Figure 8. Replication stress and DNA damage after olaparib treatment

(A) Growth rate of various cell lines determined by cell counting over 4 days. (B) Relative increase of phospho-RPA levels in untreated vs 10 μM olaparib-treated cells for 30 h. Immunofluorescent phospho-RPA intensities were measured by ImageJ (n>100). Representative images for HME1 and cervical cell lines are shown. (C) Percentage of γH2AX positive cells in untreated and 10 μM olaparib-treated cells for 30 h. Cells were scored as γH2AX positive if the number of foci per nucleus was ≥5 (n>100). Representative images for HME1 and cervical cell lines are shown. (D) Representative images of γH2AX foci in mitotic cells treated with 10 μM olaparib for 30 h. Scale bar=10 μm.
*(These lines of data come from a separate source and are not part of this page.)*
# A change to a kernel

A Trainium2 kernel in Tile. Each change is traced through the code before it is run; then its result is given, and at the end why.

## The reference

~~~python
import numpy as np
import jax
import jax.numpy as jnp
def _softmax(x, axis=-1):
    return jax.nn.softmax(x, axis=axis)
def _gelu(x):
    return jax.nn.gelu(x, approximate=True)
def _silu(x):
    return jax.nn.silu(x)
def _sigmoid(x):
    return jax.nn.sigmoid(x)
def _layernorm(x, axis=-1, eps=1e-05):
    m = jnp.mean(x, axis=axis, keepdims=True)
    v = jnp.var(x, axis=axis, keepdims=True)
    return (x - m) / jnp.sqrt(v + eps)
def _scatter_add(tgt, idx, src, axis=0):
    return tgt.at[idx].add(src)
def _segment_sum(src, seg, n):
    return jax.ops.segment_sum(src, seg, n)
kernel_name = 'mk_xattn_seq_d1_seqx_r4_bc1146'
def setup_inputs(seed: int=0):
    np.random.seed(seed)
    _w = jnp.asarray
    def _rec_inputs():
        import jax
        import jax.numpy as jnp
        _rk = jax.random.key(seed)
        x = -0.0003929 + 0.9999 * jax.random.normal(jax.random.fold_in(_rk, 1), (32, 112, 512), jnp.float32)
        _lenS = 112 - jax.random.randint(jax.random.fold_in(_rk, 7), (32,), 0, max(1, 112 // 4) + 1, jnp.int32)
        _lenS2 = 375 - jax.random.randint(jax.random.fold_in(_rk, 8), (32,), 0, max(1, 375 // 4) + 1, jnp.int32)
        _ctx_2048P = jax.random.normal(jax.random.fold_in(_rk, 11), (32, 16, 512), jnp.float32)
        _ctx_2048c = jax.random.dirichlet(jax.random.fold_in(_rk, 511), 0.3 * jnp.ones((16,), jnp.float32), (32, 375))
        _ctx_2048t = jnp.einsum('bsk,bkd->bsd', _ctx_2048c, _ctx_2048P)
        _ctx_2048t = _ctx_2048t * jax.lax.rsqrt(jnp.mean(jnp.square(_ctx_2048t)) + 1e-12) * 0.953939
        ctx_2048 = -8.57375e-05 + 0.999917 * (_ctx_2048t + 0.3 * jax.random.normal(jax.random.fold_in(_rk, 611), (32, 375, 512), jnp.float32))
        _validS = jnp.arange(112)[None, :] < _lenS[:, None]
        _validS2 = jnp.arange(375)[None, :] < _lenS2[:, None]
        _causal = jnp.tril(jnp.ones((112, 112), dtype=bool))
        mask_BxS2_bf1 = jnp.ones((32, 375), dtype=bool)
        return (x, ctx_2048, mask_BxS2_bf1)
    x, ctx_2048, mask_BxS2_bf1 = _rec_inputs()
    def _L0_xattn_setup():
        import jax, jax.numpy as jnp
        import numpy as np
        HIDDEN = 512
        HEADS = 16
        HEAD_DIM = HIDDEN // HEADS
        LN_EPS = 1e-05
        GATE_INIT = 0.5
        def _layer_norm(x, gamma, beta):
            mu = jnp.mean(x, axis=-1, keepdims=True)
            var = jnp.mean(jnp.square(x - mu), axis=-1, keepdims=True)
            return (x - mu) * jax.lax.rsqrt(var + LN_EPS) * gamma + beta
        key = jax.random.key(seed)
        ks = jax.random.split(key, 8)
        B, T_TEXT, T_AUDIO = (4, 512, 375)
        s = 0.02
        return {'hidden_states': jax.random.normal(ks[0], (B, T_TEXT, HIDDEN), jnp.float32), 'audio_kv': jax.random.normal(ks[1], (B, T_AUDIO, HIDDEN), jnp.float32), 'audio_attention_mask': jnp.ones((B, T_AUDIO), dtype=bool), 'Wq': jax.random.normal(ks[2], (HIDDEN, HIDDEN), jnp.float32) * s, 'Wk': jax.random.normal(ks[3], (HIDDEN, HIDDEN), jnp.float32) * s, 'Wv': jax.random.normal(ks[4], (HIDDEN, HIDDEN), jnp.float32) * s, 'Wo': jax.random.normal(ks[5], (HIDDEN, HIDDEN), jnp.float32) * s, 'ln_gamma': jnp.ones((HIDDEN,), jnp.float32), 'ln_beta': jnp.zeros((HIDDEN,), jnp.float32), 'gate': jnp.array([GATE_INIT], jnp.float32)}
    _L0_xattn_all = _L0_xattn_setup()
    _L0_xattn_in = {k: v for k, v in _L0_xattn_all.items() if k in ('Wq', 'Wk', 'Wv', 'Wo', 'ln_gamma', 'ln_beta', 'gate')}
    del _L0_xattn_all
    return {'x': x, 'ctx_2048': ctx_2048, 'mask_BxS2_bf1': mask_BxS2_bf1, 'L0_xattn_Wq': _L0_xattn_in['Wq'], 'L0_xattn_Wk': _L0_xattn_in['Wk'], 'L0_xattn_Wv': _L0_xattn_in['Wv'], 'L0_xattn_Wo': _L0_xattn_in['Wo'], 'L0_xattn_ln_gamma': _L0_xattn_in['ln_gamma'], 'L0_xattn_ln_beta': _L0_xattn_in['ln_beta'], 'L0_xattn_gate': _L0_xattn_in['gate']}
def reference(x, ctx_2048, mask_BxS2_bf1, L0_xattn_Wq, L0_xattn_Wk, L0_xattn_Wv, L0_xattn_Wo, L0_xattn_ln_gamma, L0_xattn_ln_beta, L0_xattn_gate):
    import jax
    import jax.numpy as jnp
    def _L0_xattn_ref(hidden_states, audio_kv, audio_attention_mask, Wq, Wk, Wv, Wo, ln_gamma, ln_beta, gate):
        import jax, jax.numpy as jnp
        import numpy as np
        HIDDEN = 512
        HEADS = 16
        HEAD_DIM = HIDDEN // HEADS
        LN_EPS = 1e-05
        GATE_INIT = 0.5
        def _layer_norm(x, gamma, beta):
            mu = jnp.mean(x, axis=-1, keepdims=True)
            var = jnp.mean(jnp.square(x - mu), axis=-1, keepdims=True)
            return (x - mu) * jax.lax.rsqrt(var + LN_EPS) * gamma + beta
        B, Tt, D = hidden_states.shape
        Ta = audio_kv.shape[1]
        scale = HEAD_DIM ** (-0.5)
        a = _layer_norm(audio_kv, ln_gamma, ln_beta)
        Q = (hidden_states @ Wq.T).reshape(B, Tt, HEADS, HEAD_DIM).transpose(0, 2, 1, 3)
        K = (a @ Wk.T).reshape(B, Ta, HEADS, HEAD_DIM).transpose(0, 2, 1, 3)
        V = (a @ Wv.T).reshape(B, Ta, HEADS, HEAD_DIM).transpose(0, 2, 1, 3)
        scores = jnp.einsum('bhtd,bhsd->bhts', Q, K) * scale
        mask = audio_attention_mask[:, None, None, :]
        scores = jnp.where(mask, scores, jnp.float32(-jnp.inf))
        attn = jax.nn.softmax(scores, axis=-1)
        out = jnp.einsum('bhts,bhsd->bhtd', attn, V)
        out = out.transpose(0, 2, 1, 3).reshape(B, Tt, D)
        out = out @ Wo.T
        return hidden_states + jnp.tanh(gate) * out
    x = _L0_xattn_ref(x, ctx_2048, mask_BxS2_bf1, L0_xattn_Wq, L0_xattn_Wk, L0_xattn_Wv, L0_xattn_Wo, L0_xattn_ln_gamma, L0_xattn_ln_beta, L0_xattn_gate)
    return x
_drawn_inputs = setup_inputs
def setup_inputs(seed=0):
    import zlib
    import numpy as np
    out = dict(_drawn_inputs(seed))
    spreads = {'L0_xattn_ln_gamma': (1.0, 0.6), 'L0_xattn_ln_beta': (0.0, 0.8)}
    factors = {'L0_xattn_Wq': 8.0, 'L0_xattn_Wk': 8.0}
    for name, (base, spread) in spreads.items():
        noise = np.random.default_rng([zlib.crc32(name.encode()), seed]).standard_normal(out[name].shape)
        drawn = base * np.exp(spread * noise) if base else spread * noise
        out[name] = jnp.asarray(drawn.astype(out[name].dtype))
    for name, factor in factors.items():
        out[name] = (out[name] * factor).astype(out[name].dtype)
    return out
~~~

Figure 9. Sister chromatid scattering is a general outcome of replication fork perturbations induced by various agents in HeLa

(A, B) Percentage of different mitotic phenotypes observed after (A) 20-28 h or (B) 30-36 h treatment with replication stress-inducing agents. (C) 3D distance between sister chromatids at Muc4 loci measured after live-cell imaging of HeLa cells treated with the same agents. Experimental workflow was as in Figure 5B for all agents except for hydroxyurea: 12 h after mitotic shake-off when cells are in S-phase agents were added for 4 h before imaging G2 cells. Cells were treated with 200 μM hydroxyurea for 20 h followed by 6 h recovery. (D) Representative images quantified under (C).

Figure 10. A model of mitotic cell death caused by premature loss of cohesion due to PARP inhibition with olaparib

PARP inhibition causes replication fork stalling and premature loss of cohesion in interphase. Mitotic cells are consequently arrested in metaphase, sister chromatids scatter away from the metaphase plate and the cells eventually die.